Qu’ils regardent le vélo ! Ce qui compte, c’est appuyer sur les pédales, voir des sprints, ressentir quelque chose en voyant des moments forts… Ils ont le droit d’avoir un avis, il n’y a pas de problème là-dessus, et de le défendre, c’est certain. Mais arrêtez de venir sur les course à reculons en sous-entendant qu’on assiste au passage d’un peloton de dopés. Sinon, on tuera le vélo. Il faut qu’ils prennent du plaisir à voir des courses.

Pour en revenir à vous, quelles sont vos ambitions pour la saison prochaine et la suite de votre carrière ?

La saison prochaine, il faudra vraiment que toute l’équipe se concentre sur son début de saison, ce qu’on a raté cette année. Après pour la suite, découvrir une équipe Continentale Pro me ferait énormément plaisir, mais je suis bien où je suis pour le moment, même si revenir en France ne me dérangerait pas non plus. Je suis ouvert, prêt à découvrir d’autres courses. Je rêve forcément de participer à des épreuves World Tour. Mais je préfère prendre petit à petit ce qui vient et obtenir des résultats. Pourquoi pas être un des équipiers des sprinteurs de renom ? Le rôle de poisson pilote ne me gênerait absolument pas. Si j’ai des contacts avec d’autres équipes ? Il y en a toujours, mais je ne peux pas trop vous dire où je serai l’année prochaine.

Le mot de la fin ? Que vous voulez vous ajouter afin que les lecteurs cernent définitivement mieux votre personnalité ?

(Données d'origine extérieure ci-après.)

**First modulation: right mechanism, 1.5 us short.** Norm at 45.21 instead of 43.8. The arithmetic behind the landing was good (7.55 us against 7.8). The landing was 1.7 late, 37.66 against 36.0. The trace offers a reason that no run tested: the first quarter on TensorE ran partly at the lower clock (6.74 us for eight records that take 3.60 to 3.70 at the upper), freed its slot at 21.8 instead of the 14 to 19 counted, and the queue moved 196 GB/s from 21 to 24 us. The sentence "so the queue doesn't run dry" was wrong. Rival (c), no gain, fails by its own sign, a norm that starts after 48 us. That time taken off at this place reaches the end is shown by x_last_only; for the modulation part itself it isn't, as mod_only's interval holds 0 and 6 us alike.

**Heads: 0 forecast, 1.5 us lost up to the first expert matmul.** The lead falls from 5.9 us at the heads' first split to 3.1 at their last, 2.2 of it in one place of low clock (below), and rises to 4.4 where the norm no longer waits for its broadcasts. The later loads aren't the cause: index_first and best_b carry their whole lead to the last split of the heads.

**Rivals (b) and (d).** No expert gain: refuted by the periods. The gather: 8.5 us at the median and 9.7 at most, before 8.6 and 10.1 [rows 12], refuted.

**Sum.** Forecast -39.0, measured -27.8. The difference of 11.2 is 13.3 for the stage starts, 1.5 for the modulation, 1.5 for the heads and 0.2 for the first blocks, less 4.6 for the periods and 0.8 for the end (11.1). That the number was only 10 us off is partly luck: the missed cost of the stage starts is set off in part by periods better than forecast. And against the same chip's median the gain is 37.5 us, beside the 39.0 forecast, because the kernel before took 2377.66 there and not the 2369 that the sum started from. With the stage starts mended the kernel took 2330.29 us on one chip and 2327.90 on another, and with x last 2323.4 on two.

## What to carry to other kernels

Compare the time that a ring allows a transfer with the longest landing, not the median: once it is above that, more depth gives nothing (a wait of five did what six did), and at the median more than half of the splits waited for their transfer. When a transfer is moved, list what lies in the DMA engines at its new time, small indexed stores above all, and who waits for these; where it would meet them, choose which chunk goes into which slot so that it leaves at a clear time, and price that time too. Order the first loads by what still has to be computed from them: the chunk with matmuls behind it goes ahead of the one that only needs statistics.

Je dirais que travailler pour n’importe qui ne me dérange pas. Je sais que le travail finira pas payer, et que je pourrais forcément arriver à jouer ma carte. En clair, je veux simplement vivre mon rêve, faire ce que j’adore, réaliser ma passion sans me prendre la tête. Je vivrais très bien une carrière sans avoir disputé le Tour de France. C’est une épreuve géniale, mais se situant actuellement à des années-lumière de mes capacités.